(DATA Opens)
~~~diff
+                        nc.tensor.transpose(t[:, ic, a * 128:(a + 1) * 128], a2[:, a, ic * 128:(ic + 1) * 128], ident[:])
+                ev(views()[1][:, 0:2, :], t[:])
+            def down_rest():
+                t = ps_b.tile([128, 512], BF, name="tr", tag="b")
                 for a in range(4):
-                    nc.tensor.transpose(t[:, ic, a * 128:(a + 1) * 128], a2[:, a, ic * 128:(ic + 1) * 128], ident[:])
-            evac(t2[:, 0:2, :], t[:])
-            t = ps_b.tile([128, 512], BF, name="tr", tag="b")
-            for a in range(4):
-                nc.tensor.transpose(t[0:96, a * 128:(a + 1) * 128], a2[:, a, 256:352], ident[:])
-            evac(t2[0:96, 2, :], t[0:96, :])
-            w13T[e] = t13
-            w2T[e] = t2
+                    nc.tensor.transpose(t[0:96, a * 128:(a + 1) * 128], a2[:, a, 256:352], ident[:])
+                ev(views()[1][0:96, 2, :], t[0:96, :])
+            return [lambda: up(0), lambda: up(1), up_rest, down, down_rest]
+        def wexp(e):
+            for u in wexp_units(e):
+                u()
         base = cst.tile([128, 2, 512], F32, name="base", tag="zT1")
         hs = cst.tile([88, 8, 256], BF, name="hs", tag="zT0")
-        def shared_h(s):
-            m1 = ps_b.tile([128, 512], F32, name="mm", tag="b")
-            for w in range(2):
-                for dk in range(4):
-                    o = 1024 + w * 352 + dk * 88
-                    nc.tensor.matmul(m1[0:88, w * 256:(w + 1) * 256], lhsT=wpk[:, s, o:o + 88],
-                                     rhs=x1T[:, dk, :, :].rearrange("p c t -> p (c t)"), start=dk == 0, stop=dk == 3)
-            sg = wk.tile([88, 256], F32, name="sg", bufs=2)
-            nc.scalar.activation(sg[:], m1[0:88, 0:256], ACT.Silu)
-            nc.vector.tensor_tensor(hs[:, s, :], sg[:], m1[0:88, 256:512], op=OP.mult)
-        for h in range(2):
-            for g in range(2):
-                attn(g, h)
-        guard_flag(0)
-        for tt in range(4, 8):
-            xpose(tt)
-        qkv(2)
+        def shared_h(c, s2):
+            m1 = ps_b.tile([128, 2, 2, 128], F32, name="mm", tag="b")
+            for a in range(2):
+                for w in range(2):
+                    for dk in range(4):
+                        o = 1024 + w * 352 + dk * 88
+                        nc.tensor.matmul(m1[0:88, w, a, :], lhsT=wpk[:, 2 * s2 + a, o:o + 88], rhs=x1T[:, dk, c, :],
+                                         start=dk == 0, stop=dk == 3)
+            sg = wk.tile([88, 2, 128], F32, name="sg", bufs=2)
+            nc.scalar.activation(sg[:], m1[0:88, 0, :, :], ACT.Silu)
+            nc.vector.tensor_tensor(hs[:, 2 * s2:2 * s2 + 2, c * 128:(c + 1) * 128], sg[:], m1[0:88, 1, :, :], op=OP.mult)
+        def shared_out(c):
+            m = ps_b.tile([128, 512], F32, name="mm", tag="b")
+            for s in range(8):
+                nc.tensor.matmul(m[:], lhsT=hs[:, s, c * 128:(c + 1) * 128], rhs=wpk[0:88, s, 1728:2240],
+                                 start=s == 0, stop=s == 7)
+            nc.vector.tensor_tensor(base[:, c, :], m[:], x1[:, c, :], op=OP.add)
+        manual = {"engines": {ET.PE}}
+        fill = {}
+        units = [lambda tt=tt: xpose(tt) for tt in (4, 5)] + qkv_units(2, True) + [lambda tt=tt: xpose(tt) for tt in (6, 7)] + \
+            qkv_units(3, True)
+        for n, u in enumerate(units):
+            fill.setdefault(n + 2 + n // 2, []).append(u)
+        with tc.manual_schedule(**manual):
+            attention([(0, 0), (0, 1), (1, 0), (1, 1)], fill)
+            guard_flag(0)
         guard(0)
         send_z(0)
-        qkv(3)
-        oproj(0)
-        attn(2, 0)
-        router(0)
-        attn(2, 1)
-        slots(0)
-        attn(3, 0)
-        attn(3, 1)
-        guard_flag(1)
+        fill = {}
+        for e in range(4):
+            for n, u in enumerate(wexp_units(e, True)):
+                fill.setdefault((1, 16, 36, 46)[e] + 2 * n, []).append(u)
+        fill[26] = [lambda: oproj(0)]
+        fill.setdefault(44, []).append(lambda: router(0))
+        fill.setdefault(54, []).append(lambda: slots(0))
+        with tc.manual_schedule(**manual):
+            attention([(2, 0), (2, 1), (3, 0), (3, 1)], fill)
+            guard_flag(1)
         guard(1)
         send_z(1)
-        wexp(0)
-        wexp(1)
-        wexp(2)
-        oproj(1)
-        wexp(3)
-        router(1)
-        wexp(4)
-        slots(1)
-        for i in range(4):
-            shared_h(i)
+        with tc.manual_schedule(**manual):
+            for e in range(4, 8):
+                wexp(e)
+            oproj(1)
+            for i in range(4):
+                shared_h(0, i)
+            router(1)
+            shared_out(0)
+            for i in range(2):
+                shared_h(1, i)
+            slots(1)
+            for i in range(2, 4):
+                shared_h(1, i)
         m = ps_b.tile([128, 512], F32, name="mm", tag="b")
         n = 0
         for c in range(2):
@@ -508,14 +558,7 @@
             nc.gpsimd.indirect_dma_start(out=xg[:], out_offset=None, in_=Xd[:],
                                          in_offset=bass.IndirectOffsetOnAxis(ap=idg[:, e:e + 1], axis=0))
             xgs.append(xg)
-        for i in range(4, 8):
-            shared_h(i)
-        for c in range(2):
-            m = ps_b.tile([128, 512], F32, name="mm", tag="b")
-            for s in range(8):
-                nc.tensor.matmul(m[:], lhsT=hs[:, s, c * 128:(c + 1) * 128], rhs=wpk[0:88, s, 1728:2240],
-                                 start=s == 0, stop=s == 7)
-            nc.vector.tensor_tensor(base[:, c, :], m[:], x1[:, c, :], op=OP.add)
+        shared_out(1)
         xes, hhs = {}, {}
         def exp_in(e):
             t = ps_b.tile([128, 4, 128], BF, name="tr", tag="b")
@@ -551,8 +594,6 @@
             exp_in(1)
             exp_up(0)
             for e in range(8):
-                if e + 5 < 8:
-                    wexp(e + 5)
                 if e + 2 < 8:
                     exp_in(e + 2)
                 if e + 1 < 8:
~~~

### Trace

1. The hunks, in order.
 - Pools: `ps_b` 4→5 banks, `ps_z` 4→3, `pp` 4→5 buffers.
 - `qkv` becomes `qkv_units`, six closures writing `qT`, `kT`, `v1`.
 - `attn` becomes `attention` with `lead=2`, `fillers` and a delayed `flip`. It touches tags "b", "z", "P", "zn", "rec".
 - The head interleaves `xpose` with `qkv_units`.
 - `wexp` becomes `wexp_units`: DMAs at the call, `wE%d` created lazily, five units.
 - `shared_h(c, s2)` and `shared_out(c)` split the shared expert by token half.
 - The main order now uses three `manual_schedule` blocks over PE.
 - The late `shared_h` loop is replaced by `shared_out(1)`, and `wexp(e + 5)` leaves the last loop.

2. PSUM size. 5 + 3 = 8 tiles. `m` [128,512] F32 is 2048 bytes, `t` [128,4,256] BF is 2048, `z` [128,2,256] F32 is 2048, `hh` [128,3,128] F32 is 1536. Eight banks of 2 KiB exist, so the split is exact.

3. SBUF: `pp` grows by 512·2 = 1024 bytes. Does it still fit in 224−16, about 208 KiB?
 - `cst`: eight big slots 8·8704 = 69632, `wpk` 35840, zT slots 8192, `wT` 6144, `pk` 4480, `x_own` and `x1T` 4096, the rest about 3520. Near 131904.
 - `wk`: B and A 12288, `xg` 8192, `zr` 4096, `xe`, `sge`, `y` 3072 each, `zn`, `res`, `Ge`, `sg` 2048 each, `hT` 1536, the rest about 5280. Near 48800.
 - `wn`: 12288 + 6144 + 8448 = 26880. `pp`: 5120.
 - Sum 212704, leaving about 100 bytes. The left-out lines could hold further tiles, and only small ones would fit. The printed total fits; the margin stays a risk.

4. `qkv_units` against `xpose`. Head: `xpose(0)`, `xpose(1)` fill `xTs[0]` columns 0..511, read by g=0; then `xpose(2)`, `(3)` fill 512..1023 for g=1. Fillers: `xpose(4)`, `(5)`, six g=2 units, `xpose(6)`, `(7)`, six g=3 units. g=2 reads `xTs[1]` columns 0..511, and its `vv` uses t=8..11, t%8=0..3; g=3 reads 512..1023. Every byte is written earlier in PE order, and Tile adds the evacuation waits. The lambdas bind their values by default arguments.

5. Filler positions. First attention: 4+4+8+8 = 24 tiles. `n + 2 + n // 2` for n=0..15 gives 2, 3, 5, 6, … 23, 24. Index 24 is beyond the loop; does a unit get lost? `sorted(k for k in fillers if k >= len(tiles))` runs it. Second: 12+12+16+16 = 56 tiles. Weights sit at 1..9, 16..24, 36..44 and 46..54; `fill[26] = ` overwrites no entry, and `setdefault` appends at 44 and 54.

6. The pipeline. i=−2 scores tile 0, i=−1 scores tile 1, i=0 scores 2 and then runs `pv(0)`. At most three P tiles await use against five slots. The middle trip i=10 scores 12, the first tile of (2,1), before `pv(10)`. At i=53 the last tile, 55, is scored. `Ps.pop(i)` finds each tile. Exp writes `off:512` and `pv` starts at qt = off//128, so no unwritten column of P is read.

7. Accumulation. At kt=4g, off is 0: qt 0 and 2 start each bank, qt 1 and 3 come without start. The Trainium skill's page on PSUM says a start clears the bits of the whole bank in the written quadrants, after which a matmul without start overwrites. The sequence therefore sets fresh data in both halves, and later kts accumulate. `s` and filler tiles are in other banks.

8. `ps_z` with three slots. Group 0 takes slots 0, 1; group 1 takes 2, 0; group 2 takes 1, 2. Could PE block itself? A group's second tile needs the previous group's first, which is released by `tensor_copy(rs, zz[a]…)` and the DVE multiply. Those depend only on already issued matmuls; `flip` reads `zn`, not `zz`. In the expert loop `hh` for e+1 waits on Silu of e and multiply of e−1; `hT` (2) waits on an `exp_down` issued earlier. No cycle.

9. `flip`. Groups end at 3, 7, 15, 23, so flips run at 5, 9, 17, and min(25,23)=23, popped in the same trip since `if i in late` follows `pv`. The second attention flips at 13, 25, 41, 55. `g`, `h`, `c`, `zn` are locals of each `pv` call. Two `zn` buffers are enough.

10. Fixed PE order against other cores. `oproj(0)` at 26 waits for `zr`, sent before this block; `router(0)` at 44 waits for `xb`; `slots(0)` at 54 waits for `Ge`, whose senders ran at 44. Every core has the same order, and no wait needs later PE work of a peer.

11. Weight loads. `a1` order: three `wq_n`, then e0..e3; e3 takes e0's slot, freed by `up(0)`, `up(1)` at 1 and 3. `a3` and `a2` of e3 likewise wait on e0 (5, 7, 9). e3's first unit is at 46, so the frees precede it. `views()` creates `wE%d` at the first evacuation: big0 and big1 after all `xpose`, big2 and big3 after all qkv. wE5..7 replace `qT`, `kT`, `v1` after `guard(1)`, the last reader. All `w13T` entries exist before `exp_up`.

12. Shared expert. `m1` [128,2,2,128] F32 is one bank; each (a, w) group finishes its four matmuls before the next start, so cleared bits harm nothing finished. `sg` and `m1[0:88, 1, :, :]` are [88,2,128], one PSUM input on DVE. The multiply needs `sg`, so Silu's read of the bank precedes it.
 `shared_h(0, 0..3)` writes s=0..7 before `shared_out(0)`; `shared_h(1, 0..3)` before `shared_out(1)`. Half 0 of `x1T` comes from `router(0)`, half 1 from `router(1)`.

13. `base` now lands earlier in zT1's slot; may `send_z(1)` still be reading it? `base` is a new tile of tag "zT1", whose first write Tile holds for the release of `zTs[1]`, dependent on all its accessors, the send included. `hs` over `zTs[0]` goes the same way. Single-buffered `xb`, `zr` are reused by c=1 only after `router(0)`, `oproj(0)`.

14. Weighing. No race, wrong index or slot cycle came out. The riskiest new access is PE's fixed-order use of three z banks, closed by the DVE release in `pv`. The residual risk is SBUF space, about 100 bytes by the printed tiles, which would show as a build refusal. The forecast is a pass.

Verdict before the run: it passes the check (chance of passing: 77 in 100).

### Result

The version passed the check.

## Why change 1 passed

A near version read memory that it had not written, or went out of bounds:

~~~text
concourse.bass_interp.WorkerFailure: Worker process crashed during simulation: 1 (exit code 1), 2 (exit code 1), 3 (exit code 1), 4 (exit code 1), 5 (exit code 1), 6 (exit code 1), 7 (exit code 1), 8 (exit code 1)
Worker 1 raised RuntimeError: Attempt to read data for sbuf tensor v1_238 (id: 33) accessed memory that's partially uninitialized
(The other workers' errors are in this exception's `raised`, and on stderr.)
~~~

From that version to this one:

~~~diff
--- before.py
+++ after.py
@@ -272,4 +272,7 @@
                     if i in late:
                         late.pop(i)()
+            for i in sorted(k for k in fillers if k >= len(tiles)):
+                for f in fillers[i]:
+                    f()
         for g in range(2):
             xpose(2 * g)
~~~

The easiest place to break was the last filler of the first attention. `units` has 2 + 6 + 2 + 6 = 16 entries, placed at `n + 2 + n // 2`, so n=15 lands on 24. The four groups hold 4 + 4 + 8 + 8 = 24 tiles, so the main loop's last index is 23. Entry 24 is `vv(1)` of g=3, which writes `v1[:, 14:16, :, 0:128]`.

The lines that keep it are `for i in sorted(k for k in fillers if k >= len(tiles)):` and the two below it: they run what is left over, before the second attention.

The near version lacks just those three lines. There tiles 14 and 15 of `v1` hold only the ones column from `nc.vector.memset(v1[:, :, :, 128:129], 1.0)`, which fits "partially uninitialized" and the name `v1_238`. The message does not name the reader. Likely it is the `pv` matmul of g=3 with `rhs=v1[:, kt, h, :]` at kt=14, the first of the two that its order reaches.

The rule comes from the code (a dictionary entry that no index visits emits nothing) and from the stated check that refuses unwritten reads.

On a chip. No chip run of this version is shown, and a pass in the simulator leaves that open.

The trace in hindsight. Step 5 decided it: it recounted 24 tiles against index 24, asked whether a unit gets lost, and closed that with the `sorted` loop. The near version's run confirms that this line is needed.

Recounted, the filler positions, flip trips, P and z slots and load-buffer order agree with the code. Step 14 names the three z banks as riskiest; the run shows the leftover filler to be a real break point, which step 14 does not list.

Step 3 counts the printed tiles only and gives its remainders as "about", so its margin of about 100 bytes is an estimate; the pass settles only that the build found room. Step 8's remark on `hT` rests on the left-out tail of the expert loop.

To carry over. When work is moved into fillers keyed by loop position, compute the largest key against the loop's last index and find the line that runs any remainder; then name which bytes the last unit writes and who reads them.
(DATA Closes)
▶ **TASK ITEM**: Read the entries and show each line that mentions "bits".

▶ **RESULT BELOW**:
7. Accumulation. At kt=4g, off is 0: qt 0 and 2 start each bank, qt 1 and 3 come without start. The Trainium skill's page on PSUM says a start clears the bits of the whole bank in the written quadrants, after which a matmul without start overwrites. The sequence therefore sets fresh data in both halves, and later kts accumulate. `s` and filler tiles are in other banks.
12. Shared expert. `m1` [128,2,2,128] F32 is one bank; each (a, w) group finishes its four matmuls before the next start, so cleared bits harm nothing finished. `sg` and `m1[0:88, 1, :, :]` are [88,2,128], one PSUM input on DVE. The multiply needs `sg`, so Silu's read of the bank precedes it.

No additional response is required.